STARWEST 2010 - Software Testing Conference


Take a Chance-Testing Lessons Learned from the Game of MONOPOLY®

For years, MONOPOLY® has entertained countless people with the fictional thrill of what it might be like to make a killing in real estate-or to lose your shirt. As Rob Sabourin explains, the board game is similar to the real-world experience of running a software test project. Rob guides you through some of MONOPOLY's powerful lessons and strategies relating to test planning, risk management, technical debt, context-driven test strategies, contingencies, and decision making.

Rob Sabourin,
Taking Your Testing Team Global

With pressure to downsize local teams in favor of offshore or outsourced testing, you may be faced with taking your team global. Jane Fraser discusses the good, the bad, and the ugly of having to outsource or offshore testing. She talks about the pitfalls of hiring across cultures, such as when “Yes” means “We don't understand, but we'll try.” Jane shares ways to maintain your team processes and standards with a distributed team. She examines the issues and benefits of insourcing and outsourcing-and the difference between the two.

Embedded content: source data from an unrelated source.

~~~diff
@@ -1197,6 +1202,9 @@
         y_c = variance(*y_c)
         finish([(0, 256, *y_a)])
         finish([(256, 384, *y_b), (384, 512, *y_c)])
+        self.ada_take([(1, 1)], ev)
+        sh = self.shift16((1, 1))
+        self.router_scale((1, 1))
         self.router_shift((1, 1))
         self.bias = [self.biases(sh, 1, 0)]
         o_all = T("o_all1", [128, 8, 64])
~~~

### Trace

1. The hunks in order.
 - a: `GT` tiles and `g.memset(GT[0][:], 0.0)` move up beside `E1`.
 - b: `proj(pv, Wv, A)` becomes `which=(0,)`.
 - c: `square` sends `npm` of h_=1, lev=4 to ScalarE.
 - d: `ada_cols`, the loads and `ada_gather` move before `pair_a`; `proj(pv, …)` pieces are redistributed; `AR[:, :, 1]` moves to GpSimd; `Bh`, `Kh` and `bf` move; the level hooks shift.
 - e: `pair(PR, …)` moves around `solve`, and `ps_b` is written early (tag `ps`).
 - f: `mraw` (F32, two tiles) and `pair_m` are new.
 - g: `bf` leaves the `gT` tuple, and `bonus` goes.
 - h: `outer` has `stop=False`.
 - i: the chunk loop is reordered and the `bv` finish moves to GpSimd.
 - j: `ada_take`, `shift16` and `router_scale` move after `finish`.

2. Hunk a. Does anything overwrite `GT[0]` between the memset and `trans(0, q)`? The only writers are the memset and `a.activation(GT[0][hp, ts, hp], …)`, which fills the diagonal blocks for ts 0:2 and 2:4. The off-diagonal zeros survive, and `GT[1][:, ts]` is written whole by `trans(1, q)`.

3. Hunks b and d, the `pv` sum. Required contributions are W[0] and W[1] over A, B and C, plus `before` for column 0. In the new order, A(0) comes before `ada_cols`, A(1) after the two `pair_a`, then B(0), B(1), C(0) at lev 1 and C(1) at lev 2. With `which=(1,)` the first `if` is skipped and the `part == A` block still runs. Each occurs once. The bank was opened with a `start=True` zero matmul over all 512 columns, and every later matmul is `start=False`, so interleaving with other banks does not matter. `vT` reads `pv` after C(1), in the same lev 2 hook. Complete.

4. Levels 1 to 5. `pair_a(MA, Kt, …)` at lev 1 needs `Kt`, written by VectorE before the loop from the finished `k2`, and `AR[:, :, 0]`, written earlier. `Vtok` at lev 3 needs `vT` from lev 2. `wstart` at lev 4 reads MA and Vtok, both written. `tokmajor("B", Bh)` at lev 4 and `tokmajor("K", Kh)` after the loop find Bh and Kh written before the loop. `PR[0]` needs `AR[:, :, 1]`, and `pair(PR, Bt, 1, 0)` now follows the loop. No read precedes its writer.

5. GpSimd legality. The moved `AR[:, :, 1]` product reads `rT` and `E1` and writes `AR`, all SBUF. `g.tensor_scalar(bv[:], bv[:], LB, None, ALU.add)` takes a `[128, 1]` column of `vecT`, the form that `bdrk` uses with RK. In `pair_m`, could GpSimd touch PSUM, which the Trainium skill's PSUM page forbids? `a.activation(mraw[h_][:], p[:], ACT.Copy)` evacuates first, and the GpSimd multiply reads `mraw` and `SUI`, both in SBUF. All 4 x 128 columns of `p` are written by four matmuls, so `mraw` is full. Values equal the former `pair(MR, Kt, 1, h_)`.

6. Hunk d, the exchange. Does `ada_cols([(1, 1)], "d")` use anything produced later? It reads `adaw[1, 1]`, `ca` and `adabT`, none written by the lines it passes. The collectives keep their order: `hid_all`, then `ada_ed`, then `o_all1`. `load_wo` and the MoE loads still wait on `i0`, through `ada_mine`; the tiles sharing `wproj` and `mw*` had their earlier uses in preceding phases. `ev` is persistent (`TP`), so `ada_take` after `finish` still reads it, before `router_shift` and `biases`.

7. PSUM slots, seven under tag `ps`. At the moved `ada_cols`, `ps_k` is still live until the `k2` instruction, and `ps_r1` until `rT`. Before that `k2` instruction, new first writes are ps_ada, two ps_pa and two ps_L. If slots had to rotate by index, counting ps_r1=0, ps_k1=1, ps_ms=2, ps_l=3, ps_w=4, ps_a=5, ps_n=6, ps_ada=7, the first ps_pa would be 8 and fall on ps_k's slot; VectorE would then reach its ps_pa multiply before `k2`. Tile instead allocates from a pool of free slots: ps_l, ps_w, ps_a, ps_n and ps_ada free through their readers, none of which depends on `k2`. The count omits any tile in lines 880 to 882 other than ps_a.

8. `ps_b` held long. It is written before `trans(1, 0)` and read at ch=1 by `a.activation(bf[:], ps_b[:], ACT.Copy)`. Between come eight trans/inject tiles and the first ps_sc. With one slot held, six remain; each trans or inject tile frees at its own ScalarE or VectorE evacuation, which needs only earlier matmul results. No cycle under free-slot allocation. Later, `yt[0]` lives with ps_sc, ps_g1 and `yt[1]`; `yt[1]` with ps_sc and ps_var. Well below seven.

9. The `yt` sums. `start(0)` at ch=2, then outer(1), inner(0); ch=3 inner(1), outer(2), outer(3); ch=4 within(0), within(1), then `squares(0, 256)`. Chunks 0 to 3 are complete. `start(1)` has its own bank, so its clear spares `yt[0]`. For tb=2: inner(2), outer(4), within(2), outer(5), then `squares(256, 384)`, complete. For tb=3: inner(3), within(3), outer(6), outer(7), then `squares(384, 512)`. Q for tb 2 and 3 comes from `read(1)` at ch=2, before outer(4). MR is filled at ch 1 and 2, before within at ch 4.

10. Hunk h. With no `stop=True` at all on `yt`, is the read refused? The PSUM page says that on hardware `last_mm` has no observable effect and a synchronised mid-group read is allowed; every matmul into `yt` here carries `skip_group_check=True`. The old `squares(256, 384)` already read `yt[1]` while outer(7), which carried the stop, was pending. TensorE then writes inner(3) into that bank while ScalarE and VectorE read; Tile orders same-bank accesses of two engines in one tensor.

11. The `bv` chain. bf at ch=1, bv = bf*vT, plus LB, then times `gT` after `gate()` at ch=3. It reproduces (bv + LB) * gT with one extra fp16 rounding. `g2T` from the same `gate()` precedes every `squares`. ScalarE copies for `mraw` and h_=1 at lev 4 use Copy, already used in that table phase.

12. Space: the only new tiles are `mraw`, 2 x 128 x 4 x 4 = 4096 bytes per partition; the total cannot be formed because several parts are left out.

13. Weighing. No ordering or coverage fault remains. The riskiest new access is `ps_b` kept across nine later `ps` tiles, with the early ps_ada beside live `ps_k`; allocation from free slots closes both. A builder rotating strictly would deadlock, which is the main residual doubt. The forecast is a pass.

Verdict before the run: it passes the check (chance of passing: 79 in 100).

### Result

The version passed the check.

Jane Fraser, Electronic Arts

Test as a Service: A New Architecture for Embedded Systems

The classic models adopted in test automation today-guaranteeing ease of test implementation rather than extendibility of the test architecture-are inadequate for the unprecedented complexity of today’s embedded software market. Because many embedded software solutions must be designed and developed for multiple deployments on different and rapidly changing hardware platforms, testers need something new.

Raniero Virgilio, Intel
Test Team Leadership-Yes, There's a Place for It in Agile

One of the gravest misconceptions about the agile methodologies isn’t about documentation, teamwork, quality, or productivity. It’s about the role of leadership and management in the adoption and sustained operation of agile practices. In no place is this more visible than in statements such as “We don’t need no stinking test managers … we’re agile.” Bob Galen explores this common misconception and shares his experiences of the proper role of leadership and management within agile test teams.

Bob Galen, iContact

Testing Dialogues: Automation Issues

What problems are you facing in test automation right now? Just getting started? Trying to choose the right tool set? Working to convince executive managers of the value of automation? Dealing with excessive maintenance of scripts? Worrying about usability and security testing? Something else? Based on the problems and topics you and fellow automators bring to this session, Dorothy Graham and Mieke Gevers, both experienced test automation experts, will explore many of the most vexing test automation issues facing testers today.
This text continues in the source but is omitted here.